**Instructions for the task:**
Every line of the data that contains the string "precedes" must be copied.
· · · · · · ·
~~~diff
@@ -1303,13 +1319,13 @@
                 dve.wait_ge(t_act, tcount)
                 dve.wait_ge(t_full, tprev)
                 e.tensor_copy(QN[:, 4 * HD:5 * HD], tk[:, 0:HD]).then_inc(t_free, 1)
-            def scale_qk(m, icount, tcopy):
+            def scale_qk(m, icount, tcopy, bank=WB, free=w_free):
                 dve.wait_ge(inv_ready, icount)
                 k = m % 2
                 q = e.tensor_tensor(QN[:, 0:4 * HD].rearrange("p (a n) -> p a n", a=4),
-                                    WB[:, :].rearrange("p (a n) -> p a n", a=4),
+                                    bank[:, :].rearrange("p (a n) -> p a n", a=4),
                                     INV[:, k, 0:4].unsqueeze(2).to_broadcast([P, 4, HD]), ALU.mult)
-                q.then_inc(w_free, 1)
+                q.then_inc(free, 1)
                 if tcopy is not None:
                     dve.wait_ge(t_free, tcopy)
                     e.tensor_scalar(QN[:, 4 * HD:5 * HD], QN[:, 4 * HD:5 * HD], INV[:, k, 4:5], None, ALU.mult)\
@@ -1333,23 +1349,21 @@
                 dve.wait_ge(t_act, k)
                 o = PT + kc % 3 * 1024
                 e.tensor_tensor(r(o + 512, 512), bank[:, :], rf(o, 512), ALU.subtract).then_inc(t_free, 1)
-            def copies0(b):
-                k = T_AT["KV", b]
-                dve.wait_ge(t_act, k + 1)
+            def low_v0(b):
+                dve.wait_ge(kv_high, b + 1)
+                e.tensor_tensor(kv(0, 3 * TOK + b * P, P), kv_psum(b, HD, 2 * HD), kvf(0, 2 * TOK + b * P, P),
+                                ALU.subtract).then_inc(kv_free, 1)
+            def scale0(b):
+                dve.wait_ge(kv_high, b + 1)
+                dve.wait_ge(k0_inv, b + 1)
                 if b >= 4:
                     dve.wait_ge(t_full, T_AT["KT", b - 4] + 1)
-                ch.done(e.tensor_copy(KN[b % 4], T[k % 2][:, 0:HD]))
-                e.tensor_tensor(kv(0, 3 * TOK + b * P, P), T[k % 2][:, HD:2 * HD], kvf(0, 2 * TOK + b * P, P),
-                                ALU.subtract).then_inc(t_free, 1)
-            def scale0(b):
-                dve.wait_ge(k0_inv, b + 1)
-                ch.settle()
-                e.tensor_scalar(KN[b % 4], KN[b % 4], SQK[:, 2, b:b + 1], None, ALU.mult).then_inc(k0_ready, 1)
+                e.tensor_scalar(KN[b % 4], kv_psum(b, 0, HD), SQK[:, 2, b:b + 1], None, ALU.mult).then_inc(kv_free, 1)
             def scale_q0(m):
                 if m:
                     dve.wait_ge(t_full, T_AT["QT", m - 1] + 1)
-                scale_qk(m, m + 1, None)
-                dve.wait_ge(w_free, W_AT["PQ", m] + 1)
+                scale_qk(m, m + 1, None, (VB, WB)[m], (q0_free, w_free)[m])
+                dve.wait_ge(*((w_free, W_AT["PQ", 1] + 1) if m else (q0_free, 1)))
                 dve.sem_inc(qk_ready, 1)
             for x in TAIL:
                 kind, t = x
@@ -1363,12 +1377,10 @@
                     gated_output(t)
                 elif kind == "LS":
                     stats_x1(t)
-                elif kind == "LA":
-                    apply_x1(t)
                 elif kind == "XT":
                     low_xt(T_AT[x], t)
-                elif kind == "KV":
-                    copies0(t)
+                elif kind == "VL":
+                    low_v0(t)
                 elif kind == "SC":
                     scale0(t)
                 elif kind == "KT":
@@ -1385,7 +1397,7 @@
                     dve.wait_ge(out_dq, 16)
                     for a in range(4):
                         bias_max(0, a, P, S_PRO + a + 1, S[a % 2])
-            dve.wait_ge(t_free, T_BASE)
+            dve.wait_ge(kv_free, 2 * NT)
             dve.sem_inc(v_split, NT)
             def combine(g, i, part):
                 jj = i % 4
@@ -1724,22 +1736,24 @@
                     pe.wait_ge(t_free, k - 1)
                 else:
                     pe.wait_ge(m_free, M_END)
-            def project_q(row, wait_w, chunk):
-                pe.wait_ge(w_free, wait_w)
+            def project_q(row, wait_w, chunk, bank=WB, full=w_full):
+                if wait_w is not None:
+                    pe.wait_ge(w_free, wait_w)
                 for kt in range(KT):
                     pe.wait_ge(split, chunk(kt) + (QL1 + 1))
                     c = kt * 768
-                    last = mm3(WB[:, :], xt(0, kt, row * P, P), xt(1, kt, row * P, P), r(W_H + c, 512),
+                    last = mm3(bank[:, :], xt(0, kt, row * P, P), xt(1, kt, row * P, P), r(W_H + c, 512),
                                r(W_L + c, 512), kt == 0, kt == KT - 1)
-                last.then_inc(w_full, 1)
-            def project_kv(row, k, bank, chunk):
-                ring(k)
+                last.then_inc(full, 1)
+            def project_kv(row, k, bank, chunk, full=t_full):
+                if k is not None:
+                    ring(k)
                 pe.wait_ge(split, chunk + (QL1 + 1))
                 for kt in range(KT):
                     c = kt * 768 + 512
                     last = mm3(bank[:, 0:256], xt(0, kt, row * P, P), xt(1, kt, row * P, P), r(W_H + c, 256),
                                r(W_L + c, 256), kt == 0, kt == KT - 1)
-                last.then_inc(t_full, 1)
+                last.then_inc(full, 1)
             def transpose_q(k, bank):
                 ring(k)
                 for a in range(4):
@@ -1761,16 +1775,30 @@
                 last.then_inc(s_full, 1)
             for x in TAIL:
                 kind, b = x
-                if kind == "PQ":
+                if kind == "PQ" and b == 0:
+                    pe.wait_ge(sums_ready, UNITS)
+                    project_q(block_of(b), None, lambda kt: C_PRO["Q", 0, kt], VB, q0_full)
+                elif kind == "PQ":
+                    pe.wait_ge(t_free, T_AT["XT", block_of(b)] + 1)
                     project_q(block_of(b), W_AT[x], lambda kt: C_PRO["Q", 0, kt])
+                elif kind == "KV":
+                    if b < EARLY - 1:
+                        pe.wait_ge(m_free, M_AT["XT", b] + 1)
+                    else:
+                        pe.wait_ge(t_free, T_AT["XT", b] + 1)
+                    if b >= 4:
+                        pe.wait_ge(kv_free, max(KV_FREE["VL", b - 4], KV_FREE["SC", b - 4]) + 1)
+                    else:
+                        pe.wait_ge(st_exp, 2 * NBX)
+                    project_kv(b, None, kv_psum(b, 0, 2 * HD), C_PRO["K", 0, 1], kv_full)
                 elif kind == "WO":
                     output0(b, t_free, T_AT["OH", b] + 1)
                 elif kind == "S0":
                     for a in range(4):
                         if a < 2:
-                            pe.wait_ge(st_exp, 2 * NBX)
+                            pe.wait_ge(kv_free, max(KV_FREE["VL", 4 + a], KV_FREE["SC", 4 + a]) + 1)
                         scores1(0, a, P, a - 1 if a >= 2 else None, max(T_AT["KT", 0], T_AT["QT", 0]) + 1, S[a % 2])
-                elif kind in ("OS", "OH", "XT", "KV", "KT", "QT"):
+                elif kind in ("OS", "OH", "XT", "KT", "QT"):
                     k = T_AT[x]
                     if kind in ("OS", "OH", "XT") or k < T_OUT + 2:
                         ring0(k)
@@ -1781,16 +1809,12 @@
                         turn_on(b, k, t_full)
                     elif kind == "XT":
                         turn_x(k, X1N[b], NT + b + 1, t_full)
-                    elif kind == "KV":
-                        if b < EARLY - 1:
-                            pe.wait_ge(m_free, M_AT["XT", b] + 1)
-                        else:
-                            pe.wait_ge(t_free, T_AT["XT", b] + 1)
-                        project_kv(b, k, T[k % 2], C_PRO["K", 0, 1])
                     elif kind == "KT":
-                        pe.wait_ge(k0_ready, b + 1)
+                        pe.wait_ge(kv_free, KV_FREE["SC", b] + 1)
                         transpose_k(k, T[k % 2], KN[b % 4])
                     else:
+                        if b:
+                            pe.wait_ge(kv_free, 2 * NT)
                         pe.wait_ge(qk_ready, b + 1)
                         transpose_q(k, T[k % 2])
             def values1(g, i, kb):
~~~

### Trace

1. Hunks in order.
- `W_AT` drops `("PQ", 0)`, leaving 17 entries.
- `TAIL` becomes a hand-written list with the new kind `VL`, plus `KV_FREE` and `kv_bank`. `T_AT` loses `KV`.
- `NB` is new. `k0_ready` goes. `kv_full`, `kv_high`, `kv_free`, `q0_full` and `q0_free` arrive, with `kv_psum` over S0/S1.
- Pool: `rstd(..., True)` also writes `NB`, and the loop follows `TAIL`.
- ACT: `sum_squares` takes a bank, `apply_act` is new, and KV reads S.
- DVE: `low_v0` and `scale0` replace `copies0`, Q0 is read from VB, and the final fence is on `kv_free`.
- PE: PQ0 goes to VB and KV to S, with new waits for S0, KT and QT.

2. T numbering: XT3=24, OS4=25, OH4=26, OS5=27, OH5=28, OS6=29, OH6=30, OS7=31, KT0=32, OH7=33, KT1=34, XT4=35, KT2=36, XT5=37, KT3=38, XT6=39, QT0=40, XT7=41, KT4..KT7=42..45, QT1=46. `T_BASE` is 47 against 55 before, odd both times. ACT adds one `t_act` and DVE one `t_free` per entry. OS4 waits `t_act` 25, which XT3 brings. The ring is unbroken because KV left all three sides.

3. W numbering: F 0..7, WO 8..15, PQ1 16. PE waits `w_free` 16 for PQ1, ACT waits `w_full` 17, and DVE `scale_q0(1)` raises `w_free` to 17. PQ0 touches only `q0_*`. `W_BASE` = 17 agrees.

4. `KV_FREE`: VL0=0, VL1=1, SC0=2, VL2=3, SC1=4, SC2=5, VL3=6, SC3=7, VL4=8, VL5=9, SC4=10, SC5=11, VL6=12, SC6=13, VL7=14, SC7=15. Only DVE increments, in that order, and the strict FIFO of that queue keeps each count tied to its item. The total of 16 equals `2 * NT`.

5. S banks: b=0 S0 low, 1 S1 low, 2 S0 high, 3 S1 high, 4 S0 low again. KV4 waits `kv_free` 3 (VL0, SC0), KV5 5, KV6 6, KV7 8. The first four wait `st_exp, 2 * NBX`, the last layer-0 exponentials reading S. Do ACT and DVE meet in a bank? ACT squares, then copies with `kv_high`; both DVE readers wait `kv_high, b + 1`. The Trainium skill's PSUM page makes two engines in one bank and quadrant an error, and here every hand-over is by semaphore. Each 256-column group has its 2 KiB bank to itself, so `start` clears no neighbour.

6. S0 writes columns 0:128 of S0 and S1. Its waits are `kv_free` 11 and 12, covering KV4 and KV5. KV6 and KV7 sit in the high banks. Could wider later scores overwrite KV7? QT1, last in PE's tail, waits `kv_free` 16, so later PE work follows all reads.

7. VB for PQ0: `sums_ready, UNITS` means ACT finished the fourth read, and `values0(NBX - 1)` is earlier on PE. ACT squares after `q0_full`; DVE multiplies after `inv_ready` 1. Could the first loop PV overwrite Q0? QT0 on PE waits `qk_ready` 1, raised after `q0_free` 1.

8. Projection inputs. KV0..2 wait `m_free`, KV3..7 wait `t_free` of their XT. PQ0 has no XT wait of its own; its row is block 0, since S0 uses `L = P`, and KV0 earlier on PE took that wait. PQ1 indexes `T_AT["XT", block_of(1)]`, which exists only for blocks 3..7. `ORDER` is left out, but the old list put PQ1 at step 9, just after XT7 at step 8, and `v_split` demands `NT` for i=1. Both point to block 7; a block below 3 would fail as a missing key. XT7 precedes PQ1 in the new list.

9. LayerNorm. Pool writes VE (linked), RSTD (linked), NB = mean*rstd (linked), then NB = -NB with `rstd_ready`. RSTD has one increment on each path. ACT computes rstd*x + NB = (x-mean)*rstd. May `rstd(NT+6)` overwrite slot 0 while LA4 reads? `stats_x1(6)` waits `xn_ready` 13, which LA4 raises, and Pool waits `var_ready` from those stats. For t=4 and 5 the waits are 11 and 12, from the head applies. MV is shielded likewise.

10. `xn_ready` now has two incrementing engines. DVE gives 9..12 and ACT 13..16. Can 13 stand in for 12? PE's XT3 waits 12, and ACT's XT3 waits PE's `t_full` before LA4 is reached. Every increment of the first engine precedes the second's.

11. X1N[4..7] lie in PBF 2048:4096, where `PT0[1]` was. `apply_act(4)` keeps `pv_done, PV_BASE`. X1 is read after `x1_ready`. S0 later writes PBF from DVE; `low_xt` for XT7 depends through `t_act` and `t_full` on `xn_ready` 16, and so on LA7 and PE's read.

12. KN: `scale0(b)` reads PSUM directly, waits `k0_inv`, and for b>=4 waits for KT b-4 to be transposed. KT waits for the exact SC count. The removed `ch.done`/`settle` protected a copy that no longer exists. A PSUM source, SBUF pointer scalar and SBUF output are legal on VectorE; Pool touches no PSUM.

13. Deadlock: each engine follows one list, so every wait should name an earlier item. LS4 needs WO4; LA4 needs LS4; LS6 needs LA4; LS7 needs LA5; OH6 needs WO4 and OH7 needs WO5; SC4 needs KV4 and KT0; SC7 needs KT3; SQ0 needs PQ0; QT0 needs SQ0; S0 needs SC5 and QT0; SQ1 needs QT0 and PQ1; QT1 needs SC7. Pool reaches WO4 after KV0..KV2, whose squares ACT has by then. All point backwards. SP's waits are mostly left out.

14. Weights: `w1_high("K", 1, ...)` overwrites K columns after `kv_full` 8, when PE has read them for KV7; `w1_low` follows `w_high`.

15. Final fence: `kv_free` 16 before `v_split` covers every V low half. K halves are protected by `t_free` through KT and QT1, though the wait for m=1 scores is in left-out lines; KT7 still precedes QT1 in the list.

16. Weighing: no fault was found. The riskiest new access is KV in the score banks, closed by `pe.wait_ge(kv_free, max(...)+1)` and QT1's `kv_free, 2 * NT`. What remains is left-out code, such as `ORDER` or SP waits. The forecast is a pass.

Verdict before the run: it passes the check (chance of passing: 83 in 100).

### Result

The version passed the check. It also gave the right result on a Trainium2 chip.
· · · · · · ·
**Exercise output:**
8. Projection inputs. KV0..2 wait `m_free`, KV3..7 wait `t_free` of their XT. PQ0 has no XT wait of its own; its row is block 0, since S0 uses `L = P`, and KV0 earlier on PE took that wait. PQ1 indexes `T_AT["XT", block_of(1)]`, which exists only for blocks 3..7. `ORDER` is left out, but the old list put PQ1 at step 9, just after XT7 at step 8, and `v_split` demands `NT` for i=1. Both point to block 7; a block below 3 would fail as a missing key. XT7 precedes PQ1 in the new list.
10. `xn_ready` now has two incrementing engines. DVE gives 9..12 and ACT 13..16. Can 13 stand in for 12? PE's XT3 waits 12, and ACT's XT3 waits PE's `t_full` before LA4 is reached. Every increment of the first engine precedes the second's.
15. Final fence: `kv_free` 16 before `v_split` covers every V low half. K halves are protected by `t_free` through KT and QT1, though the wait for m=1 scores is in left-out lines; KT7 still precedes QT1 in the list.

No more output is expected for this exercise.